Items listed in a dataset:
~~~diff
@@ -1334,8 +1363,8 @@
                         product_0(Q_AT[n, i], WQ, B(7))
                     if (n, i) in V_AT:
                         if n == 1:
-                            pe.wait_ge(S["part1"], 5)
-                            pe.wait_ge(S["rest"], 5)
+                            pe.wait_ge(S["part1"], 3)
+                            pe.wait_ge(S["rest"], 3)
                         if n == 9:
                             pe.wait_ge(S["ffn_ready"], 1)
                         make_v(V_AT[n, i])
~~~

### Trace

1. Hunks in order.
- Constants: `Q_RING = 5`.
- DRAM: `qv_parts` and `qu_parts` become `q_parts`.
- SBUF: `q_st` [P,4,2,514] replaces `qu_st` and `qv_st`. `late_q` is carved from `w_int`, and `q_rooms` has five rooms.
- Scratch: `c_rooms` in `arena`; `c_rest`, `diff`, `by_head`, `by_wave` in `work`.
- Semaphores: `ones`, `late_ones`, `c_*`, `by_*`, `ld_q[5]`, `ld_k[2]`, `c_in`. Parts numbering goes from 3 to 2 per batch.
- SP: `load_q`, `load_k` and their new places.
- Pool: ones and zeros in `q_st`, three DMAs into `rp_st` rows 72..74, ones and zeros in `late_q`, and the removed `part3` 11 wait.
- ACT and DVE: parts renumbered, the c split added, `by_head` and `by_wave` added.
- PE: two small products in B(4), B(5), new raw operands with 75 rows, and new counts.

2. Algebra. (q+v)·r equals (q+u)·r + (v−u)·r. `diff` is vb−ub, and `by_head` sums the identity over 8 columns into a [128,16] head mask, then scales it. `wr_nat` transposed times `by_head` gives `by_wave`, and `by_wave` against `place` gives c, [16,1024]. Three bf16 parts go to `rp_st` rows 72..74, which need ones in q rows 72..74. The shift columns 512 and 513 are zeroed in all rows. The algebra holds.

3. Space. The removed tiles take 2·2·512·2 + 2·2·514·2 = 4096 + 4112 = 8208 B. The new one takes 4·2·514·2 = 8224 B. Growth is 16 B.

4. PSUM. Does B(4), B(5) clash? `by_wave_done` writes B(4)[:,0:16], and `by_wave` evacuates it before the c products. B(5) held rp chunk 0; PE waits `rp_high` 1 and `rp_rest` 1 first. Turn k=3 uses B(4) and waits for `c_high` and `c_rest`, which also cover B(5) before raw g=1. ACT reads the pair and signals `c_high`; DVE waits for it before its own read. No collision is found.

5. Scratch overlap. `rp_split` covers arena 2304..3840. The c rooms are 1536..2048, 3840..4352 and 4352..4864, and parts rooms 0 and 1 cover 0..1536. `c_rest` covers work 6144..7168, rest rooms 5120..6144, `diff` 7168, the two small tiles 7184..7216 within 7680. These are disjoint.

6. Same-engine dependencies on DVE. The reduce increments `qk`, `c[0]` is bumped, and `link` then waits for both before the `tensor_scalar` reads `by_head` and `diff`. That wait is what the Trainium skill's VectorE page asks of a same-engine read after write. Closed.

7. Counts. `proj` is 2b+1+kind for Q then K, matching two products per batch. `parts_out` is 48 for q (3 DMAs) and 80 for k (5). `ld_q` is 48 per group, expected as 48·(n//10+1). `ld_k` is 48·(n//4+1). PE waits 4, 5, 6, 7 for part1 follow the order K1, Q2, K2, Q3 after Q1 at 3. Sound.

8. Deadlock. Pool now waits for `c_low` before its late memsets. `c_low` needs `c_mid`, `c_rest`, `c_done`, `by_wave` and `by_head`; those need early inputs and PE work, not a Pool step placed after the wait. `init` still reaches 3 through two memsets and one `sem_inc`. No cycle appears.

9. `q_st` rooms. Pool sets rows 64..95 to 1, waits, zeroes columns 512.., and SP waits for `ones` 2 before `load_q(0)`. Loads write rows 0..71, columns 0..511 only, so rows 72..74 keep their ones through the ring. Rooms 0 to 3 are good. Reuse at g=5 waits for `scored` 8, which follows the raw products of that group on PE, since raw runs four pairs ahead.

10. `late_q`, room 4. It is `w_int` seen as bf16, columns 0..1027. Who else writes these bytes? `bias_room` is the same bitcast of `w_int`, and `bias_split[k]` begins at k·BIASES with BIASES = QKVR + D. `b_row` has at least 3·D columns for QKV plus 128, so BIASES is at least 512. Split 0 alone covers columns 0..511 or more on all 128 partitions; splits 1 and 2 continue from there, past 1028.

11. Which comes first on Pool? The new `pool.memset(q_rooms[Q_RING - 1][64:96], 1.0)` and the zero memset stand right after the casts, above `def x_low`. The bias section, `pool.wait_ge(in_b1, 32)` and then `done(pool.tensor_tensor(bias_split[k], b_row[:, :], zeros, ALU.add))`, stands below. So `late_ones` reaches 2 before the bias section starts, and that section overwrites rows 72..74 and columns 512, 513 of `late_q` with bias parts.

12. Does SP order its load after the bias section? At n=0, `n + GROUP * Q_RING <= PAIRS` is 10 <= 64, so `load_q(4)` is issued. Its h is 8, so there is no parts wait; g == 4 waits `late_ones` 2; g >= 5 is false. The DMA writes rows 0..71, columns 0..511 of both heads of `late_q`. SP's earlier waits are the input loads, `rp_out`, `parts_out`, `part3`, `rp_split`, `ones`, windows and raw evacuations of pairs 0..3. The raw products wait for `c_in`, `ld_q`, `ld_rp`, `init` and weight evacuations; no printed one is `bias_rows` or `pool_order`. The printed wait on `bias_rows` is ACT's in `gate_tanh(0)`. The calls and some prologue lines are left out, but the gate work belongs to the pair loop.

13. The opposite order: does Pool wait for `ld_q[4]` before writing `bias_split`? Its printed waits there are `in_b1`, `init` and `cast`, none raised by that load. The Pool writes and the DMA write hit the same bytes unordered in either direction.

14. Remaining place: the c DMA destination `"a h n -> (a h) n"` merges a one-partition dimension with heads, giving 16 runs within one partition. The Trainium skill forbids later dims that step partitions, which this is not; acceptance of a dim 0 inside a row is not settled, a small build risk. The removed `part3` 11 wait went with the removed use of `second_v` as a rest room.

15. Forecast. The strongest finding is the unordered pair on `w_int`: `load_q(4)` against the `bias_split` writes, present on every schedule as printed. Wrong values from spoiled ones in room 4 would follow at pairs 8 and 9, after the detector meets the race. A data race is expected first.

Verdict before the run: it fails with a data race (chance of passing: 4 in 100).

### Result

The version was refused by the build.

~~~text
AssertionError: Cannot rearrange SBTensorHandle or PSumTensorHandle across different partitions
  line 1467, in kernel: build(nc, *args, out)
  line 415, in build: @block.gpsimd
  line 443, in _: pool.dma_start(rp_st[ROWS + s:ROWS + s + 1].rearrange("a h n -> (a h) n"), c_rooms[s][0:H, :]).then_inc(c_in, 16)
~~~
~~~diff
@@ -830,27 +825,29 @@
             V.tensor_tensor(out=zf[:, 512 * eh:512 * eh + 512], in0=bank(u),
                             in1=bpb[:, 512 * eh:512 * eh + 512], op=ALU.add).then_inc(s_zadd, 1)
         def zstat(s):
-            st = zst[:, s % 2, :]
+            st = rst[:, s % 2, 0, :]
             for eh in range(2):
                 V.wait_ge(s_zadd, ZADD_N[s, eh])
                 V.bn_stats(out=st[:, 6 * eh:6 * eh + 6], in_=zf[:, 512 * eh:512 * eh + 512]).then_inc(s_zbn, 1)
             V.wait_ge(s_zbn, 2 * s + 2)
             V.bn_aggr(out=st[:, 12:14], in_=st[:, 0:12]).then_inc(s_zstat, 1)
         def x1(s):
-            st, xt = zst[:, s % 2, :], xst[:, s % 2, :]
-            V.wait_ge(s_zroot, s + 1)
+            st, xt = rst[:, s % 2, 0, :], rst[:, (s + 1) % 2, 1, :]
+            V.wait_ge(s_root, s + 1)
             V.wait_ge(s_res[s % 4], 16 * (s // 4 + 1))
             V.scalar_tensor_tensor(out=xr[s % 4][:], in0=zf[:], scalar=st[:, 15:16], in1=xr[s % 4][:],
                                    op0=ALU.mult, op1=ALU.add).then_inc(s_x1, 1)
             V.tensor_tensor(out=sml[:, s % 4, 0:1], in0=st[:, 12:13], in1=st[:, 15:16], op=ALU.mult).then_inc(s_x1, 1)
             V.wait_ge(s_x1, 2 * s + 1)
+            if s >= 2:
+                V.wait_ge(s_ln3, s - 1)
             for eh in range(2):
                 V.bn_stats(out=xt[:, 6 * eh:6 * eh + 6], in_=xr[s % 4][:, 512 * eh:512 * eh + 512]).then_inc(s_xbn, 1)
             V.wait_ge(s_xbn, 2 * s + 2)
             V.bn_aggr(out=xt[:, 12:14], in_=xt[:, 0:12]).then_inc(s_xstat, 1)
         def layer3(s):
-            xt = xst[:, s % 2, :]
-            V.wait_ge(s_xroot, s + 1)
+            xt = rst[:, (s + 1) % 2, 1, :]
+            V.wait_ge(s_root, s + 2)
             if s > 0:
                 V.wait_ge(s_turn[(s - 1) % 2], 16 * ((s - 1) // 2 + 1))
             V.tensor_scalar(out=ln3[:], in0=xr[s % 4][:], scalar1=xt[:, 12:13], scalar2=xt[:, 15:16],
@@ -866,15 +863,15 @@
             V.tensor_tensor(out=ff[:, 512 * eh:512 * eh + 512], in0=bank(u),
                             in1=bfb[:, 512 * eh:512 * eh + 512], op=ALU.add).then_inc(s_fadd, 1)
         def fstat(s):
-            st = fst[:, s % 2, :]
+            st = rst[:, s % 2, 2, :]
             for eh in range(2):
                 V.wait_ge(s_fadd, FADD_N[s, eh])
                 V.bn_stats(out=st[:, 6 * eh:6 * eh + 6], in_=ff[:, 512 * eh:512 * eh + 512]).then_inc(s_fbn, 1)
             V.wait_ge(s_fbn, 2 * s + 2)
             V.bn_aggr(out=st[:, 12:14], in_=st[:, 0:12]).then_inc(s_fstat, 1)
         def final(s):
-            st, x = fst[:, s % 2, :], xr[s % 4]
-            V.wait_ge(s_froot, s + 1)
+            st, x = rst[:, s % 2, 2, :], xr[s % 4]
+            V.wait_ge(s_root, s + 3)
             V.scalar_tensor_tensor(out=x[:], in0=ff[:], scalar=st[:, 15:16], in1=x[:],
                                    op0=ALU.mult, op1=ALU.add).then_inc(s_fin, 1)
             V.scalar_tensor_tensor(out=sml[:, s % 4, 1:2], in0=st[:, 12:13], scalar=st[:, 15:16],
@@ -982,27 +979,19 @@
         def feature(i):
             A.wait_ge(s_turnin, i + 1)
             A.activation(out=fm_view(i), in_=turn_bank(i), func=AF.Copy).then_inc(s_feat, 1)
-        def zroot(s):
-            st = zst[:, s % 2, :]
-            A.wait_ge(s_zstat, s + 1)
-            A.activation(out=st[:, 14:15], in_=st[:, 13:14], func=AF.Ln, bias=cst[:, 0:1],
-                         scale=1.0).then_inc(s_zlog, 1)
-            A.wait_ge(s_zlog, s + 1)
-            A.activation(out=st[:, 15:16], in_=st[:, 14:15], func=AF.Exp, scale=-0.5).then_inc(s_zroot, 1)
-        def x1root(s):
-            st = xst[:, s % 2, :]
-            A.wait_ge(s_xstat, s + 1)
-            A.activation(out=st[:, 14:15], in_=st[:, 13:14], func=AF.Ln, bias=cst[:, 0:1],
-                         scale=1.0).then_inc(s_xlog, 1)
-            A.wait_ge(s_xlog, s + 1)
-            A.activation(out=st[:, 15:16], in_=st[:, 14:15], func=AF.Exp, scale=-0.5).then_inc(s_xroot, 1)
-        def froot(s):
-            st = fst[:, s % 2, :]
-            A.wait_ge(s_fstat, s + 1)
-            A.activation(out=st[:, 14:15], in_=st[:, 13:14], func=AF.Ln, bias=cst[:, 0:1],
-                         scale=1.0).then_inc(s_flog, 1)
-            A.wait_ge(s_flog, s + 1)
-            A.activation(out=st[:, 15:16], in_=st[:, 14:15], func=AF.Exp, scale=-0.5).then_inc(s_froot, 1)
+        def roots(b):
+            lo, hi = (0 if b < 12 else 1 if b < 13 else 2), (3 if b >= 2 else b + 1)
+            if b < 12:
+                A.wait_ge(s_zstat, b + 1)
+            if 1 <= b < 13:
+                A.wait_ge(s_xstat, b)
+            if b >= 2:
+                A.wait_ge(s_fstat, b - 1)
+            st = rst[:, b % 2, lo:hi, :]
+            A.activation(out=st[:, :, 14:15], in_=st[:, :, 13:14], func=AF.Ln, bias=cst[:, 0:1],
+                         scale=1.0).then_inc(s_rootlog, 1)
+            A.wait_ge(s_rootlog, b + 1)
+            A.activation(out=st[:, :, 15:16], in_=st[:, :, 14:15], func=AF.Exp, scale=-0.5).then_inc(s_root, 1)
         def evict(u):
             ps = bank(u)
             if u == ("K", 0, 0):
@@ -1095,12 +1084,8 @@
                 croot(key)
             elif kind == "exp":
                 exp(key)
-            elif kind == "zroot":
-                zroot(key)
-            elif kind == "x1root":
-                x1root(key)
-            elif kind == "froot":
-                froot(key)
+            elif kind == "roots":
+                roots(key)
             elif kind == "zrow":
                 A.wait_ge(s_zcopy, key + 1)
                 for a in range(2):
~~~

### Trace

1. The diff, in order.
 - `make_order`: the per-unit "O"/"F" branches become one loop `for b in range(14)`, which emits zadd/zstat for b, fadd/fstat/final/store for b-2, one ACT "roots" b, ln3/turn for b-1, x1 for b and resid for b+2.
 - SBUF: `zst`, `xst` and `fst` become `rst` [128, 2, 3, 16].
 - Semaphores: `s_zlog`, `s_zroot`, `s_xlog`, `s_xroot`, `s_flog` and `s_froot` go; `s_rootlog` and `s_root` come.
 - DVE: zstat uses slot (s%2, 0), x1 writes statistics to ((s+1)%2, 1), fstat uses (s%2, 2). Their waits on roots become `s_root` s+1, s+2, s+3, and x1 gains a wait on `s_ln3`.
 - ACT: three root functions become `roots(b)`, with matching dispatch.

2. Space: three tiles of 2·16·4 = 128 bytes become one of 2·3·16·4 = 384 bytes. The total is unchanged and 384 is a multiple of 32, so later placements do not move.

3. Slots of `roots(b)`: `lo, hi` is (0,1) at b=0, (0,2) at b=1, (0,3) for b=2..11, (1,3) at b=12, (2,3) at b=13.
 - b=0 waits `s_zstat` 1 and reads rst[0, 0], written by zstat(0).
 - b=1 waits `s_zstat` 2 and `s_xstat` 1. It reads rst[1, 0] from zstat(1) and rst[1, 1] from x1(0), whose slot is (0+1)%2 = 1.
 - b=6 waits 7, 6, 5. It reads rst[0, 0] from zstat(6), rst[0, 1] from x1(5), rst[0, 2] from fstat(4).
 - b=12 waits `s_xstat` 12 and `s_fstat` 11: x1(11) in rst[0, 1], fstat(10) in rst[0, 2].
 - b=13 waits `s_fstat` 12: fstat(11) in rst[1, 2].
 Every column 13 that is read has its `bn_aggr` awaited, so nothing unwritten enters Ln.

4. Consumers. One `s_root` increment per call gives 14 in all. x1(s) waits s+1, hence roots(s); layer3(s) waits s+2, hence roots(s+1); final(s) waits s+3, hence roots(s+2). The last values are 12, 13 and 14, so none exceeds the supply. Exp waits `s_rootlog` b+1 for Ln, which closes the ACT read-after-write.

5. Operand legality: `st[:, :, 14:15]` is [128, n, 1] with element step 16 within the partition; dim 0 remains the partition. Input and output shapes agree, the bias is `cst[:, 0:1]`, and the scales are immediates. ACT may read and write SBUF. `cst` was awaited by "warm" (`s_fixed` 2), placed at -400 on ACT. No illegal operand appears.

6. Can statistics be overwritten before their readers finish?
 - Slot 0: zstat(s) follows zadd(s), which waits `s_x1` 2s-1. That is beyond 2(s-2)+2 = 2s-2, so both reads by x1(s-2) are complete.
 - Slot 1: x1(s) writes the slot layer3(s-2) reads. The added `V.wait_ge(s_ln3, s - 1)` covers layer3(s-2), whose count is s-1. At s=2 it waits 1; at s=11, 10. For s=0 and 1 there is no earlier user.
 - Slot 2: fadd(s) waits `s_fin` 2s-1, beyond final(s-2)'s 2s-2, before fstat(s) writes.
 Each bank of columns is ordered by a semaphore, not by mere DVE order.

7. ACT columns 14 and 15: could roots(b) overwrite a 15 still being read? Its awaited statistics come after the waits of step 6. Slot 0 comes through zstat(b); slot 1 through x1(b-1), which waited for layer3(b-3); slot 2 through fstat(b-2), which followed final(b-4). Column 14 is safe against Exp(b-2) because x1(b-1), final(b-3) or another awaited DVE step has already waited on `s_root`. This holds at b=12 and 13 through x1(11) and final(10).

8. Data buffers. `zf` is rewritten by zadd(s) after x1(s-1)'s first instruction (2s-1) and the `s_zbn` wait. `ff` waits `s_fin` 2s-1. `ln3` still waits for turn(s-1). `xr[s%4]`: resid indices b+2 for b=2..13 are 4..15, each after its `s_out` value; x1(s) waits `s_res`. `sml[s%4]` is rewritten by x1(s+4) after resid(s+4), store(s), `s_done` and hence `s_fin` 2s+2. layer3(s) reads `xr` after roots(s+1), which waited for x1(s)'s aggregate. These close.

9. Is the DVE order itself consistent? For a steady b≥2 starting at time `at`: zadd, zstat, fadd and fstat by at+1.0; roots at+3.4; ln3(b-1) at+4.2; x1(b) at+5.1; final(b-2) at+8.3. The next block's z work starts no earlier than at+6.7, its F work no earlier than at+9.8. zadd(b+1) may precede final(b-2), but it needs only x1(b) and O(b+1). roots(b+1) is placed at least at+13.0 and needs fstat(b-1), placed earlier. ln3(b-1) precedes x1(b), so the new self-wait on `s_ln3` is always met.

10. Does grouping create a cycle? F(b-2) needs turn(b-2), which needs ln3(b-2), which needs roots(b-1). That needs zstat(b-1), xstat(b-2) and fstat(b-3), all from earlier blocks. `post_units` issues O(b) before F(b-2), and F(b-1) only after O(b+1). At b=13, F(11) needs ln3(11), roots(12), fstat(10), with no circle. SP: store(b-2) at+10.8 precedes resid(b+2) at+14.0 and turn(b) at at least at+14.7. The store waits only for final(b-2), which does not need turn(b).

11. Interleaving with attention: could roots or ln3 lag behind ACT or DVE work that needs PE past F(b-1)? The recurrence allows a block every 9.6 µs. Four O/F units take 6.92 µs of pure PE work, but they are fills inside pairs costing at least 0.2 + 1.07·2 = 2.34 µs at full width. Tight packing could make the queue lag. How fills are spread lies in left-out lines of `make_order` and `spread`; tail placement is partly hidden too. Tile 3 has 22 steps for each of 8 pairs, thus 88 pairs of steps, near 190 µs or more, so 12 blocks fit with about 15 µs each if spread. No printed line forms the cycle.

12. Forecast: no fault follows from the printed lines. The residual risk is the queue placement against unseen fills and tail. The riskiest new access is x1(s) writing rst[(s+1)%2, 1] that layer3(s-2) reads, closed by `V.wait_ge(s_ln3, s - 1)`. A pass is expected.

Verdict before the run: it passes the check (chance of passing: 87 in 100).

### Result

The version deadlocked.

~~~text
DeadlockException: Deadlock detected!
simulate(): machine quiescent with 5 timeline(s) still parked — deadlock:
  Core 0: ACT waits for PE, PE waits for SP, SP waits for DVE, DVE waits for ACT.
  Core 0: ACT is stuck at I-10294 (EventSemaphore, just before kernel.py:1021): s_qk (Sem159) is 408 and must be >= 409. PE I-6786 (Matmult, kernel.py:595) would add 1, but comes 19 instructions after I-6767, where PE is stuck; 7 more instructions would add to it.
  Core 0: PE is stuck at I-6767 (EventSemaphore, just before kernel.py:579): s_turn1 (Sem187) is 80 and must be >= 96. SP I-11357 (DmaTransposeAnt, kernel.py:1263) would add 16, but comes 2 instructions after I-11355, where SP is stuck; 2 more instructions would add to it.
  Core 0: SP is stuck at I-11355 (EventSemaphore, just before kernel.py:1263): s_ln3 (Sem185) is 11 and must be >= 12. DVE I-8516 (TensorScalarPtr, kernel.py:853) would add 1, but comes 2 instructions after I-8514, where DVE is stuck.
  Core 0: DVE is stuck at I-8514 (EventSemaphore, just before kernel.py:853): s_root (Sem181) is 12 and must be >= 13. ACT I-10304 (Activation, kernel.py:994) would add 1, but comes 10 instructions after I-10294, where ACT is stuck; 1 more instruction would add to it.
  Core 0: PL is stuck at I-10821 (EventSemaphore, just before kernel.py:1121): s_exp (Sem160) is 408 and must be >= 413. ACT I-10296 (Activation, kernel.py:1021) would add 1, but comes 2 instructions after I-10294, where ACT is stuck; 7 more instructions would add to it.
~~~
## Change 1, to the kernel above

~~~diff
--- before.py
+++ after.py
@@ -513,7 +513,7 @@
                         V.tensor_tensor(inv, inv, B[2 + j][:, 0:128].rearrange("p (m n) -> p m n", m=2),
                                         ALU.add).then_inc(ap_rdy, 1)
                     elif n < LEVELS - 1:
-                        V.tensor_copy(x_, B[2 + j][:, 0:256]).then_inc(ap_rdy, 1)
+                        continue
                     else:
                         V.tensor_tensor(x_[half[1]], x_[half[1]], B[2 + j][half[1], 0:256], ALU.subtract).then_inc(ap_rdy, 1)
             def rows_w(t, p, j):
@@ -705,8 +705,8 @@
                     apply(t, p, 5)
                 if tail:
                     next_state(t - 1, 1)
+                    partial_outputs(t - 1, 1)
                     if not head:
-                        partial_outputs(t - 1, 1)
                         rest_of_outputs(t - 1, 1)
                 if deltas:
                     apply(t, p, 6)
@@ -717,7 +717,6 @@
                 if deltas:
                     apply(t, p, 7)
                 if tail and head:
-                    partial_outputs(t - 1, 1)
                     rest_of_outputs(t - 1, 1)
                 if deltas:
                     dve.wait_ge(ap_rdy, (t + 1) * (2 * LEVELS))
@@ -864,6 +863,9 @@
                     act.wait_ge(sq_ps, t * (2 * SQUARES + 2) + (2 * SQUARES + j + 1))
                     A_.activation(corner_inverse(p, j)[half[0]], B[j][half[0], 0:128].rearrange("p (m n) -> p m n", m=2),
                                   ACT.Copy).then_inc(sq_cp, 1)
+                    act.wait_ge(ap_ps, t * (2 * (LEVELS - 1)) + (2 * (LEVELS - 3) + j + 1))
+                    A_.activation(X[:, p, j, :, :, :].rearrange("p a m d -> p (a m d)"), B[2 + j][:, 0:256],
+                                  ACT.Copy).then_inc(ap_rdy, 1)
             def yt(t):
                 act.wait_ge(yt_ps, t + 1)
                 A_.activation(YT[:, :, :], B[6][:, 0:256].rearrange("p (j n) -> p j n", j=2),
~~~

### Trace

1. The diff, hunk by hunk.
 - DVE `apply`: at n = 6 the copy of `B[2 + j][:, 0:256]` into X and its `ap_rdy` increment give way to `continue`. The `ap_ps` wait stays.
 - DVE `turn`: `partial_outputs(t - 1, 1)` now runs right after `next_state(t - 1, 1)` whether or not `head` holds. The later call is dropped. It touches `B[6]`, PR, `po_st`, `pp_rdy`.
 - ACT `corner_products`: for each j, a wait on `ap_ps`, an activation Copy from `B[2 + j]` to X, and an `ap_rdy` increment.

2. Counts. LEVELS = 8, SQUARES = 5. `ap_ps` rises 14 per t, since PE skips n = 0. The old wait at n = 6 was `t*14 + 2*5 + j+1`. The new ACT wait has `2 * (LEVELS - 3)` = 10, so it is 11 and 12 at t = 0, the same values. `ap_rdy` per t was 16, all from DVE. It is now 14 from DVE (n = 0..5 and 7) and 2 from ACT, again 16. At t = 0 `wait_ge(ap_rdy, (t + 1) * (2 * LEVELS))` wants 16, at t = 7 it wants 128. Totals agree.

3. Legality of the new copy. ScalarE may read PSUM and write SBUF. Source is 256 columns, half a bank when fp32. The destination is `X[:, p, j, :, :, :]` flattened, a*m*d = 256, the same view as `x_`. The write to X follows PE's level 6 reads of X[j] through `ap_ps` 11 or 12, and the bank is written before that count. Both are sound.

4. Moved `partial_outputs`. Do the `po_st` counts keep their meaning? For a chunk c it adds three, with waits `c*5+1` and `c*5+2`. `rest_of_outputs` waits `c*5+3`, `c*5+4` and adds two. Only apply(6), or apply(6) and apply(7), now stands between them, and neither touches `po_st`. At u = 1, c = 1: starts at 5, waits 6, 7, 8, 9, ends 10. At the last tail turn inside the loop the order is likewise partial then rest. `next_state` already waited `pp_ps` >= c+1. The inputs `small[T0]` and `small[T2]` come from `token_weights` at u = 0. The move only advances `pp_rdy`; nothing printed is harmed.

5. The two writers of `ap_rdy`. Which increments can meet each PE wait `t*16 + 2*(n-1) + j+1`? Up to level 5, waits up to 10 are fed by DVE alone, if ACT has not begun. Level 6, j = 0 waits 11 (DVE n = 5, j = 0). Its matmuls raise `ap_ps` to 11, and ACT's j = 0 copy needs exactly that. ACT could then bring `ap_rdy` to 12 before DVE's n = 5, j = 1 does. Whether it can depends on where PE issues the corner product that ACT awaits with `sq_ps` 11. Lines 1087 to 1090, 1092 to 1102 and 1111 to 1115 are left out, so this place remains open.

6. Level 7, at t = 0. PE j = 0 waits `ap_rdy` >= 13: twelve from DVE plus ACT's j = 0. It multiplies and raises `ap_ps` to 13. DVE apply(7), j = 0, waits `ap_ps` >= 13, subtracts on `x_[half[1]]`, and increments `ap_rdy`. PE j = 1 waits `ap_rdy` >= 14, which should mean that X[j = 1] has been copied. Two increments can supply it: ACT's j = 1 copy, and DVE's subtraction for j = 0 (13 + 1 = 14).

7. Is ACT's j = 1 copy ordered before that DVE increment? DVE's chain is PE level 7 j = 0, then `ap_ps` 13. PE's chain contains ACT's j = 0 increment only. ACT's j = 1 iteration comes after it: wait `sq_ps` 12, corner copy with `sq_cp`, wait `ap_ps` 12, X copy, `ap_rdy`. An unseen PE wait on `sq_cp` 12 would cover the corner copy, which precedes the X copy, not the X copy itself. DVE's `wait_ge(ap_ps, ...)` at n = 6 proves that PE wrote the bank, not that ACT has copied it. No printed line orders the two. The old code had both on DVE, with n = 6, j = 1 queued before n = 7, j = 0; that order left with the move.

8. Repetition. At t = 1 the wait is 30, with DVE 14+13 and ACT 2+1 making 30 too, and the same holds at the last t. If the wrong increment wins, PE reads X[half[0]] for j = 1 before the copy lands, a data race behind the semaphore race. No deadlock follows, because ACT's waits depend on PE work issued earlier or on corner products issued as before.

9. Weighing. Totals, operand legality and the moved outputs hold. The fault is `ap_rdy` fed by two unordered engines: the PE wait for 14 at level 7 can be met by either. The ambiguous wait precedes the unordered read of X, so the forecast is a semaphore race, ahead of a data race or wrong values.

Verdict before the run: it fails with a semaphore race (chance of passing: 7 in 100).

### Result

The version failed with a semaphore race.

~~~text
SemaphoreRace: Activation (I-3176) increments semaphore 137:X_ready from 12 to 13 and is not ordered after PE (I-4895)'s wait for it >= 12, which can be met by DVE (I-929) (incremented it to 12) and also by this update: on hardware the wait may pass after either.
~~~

The problem:
The lines to return are those in the entries above that include "arena".

Answer:
- Scratch: `c_rooms` in `arena`; `c_rest`, `diff`, `by_head`, `by_wave` in `work`.
5. Scratch overlap. `rp_split` covers arena 2304..3840. The c rooms are 1536..2048, 3840..4352 and 4352..4864, and parts rooms 0 and 1 cover 0..1536. `c_rest` covers work 6144..7168, rest rooms 5120..6144, `diff` 7168, the two small tiles 7184..7216 within 7680. These are disjoint.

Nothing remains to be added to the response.